What is needed here is an exact reprint of every record below.

·····

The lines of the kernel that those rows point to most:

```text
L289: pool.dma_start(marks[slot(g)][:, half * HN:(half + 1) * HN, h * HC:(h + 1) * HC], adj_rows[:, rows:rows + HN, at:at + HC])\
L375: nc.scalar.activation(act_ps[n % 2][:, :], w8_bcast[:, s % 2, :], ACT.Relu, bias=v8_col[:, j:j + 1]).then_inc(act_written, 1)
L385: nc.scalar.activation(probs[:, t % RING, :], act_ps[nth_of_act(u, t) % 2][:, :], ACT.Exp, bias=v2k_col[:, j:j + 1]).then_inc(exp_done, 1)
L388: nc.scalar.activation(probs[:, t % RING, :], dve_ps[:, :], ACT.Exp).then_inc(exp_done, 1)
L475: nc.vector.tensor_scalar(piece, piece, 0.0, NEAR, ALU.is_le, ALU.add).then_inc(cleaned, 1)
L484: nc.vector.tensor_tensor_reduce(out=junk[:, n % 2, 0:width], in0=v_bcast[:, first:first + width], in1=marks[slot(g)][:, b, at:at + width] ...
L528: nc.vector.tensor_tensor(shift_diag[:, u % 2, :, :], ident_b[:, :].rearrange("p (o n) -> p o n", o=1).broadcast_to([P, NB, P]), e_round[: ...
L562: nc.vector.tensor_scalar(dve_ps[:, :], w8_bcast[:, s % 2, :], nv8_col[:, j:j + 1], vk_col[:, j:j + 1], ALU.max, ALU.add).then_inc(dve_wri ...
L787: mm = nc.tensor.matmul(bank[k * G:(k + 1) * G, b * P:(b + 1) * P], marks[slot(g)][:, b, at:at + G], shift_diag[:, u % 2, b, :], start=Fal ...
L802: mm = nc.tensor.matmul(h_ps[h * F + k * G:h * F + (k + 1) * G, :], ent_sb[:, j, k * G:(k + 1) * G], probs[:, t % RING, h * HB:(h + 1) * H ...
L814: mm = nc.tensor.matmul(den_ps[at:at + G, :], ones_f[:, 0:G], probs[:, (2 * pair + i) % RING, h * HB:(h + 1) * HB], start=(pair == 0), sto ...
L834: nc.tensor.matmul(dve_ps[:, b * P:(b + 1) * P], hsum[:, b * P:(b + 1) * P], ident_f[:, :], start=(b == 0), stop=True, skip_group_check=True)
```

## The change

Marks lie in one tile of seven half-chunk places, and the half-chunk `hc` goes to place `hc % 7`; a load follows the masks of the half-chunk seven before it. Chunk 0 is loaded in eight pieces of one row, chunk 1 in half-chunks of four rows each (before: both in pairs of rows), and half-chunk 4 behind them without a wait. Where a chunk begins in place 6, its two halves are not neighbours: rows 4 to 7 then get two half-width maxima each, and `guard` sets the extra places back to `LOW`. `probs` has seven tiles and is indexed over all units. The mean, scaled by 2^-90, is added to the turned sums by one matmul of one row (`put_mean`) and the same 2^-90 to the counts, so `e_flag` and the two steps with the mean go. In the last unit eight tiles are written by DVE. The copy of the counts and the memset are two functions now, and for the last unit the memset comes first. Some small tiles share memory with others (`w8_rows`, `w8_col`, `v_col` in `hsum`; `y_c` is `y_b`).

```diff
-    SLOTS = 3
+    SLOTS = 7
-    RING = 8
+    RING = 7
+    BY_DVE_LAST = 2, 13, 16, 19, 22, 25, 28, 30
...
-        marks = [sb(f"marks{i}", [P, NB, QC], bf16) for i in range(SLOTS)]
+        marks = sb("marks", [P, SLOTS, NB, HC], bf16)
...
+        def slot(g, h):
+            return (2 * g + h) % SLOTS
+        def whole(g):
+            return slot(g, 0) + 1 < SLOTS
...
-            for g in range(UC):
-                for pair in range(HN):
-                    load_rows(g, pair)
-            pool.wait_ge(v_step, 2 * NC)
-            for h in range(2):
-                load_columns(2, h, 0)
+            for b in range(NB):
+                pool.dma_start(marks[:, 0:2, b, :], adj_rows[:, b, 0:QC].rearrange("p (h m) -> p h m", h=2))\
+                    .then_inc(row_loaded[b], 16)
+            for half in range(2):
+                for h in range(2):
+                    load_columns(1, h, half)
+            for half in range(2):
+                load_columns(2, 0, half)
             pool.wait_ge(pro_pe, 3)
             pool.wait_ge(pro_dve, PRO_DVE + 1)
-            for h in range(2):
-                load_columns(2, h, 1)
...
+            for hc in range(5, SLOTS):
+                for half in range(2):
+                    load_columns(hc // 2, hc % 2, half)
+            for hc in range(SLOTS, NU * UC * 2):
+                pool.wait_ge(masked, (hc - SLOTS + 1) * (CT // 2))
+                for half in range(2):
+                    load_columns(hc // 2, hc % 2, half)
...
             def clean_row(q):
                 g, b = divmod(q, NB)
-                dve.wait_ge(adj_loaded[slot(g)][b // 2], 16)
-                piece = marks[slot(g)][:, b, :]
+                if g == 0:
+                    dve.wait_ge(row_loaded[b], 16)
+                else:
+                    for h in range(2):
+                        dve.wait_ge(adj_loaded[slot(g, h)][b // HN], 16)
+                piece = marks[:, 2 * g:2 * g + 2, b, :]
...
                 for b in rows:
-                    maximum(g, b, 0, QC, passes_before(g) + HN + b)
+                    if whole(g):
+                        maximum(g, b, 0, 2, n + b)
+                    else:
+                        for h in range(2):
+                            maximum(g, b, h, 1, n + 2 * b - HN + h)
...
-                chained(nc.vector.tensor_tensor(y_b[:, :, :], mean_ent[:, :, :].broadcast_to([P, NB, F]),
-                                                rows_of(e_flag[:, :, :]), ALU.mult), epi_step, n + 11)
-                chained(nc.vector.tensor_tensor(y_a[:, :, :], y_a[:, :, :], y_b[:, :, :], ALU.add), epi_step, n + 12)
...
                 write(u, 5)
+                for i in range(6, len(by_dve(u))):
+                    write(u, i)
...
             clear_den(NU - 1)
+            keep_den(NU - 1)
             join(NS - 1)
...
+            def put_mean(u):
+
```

·····

## ANSWER SECTION
The lines of the kernel that those rows point to most:

```text
L289: pool.dma_start(marks[slot(g)][:, half * HN:(half + 1) * HN, h * HC:(h + 1) * HC], adj_rows[:, rows:rows + HN, at:at + HC])\
L375: nc.scalar.activation(act_ps[n % 2][:, :], w8_bcast[:, s % 2, :], ACT.Relu, bias=v8_col[:, j:j + 1]).then_inc(act_written, 1)
L385: nc.scalar.activation(probs[:, t % RING, :], act_ps[nth_of_act(u, t) % 2][:, :], ACT.Exp, bias=v2k_col[:, j:j + 1]).then_inc(exp_done, 1)
L388: nc.scalar.activation(probs[:, t % RING, :], dve_ps[:, :], ACT.Exp).then_inc(exp_done, 1)
L475: nc.vector.tensor_scalar(piece, piece, 0.0, NEAR, ALU.is_le, ALU.add).then_inc(cleaned, 1)
L484: nc.vector.tensor_tensor_reduce(out=junk[:, n % 2, 0:width], in0=v_bcast[:, first:first + width], in1=marks[slot(g)][:, b, at:at + width] ...
L528: nc.vector.tensor_tensor(shift_diag[:, u % 2, :, :], ident_b[:, :].rearrange("p (o n) -> p o n", o=1).broadcast_to([P, NB, P]), e_round[: ...
L562: nc.vector.tensor_scalar(dve_ps[:, :], w8_bcast[:, s % 2, :], nv8_col[:, j:j + 1], vk_col[:, j:j + 1], ALU.max, ALU.add).then_inc(dve_wri ...
L787: mm = nc.tensor.matmul(bank[k * G:(k + 1) * G, b * P:(b + 1) * P], marks[slot(g)][:, b, at:at + G], shift_diag[:, u % 2, b, :], start=Fal ...
L802: mm = nc.tensor.matmul(h_ps[h * F + k * G:h * F + (k + 1) * G, :], ent_sb[:, j, k * G:(k + 1) * G], probs[:, t % RING, h * HB:(h + 1) * H ...
L814: mm = nc.tensor.matmul(den_ps[at:at + G, :], ones_f[:, 0:G], probs[:, (2 * pair + i) % RING, h * HB:(h + 1) * HB], start=(pair == 0), sto ...
L834: nc.tensor.matmul(dve_ps[:, b * P:(b + 1) * P], hsum[:, b * P:(b + 1) * P], ident_f[:, :], start=(b == 0), stop=True, skip_group_check=True)
```

## The change

Marks lie in one tile of seven half-chunk places, and the half-chunk `hc` goes to place `hc % 7`; a load follows the masks of the half-chunk seven before it. Chunk 0 is loaded in eight pieces of one row, chunk 1 in half-chunks of four rows each (before: both in pairs of rows), and half-chunk 4 behind them without a wait. Where a chunk begins in place 6, its two halves are not neighbours: rows 4 to 7 then get two half-width maxima each, and `guard` sets the extra places back to `LOW`. `probs` has seven tiles and is indexed over all units. The mean, scaled by 2^-90, is added to the turned sums by one matmul of one row (`put_mean`) and the same 2^-90 to the counts, so `e_flag` and the two steps with the mean go. In the last unit eight tiles are written by DVE. The copy of the counts and the memset are two functions now, and for the last unit the memset comes first. Some small tiles share memory with others (`w8_rows`, `w8_col`, `v_col` in `hsum`; `y_c` is `y_b`).

```diff
-    SLOTS = 3
+    SLOTS = 7
-    RING = 8
+    RING = 7
+    BY_DVE_LAST = 2, 13, 16, 19, 22, 25, 28, 30
...
-        marks = [sb(f"marks{i}", [P, NB, QC], bf16) for i in range(SLOTS)]
+        marks = sb("marks", [P, SLOTS, NB, HC], bf16)
...
+        def slot(g, h):
+            return (2 * g + h) % SLOTS
+        def whole(g):
+            return slot(g, 0) + 1 < SLOTS
...
-            for g in range(UC):
-                for pair in range(HN):
-                    load_rows(g, pair)
-            pool.wait_ge(v_step, 2 * NC)
-            for h in range(2):
-                load_columns(2, h, 0)
+            for b in range(NB):
+                pool.dma_start(marks[:, 0:2, b, :], adj_rows[:, b, 0:QC].rearrange("p (h m) -> p h m", h=2))\
+                    .then_inc(row_loaded[b], 16)
+            for half in range(2):
+                for h in range(2):
+                    load_columns(1, h, half)
+            for half in range(2):
+                load_columns(2, 0, half)
             pool.wait_ge(pro_pe, 3)
             pool.wait_ge(pro_dve, PRO_DVE + 1)
-            for h in range(2):
-                load_columns(2, h, 1)
...
+            for hc in range(5, SLOTS):
+                for half in range(2):
+                    load_columns(hc // 2, hc % 2, half)
+            for hc in range(SLOTS, NU * UC * 2):
+                pool.wait_ge(masked, (hc - SLOTS + 1) * (CT // 2))
+                for half in range(2):
+                    load_columns(hc // 2, hc % 2, half)
...
             def clean_row(q):
                 g, b = divmod(q, NB)
-                dve.wait_ge(adj_loaded[slot(g)][b // 2], 16)
-                piece = marks[slot(g)][:, b, :]
+                if g == 0:
+                    dve.wait_ge(row_loaded[b], 16)
+                else:
+                    for h in range(2):
+                        dve.wait_ge(adj_loaded[slot(g, h)][b // HN], 16)
+                piece = marks[:, 2 * g:2 * g + 2, b, :]
...
                 for b in rows:
-                    maximum(g, b, 0, QC, passes_before(g) + HN + b)
+                    if whole(g):
+                        maximum(g, b, 0, 2, n + b)
+                    else:
+                        for h in range(2):
+                            maximum(g, b, h, 1, n + 2 * b - HN + h)
...
-                chained(nc.vector.tensor_tensor(y_b[:, :, :], mean_ent[:, :, :].broadcast_to([P, NB, F]),
-                                                rows_of(e_flag[:, :, :]), ALU.mult), epi_step, n + 11)
-                chained(nc.vector.tensor_tensor(y_a[:, :, :], y_a[:, :, :], y_b[:, :, :], ALU.add), epi_step, n + 12)
...
                 write(u, 5)
+                for i in range(6, len(by_dve(u))):
+                    write(u, i)
...
             clear_den(NU - 1)
+            keep_den(NU - 1)
             join(NS - 1)
...
+            def put_mean(u):
+
```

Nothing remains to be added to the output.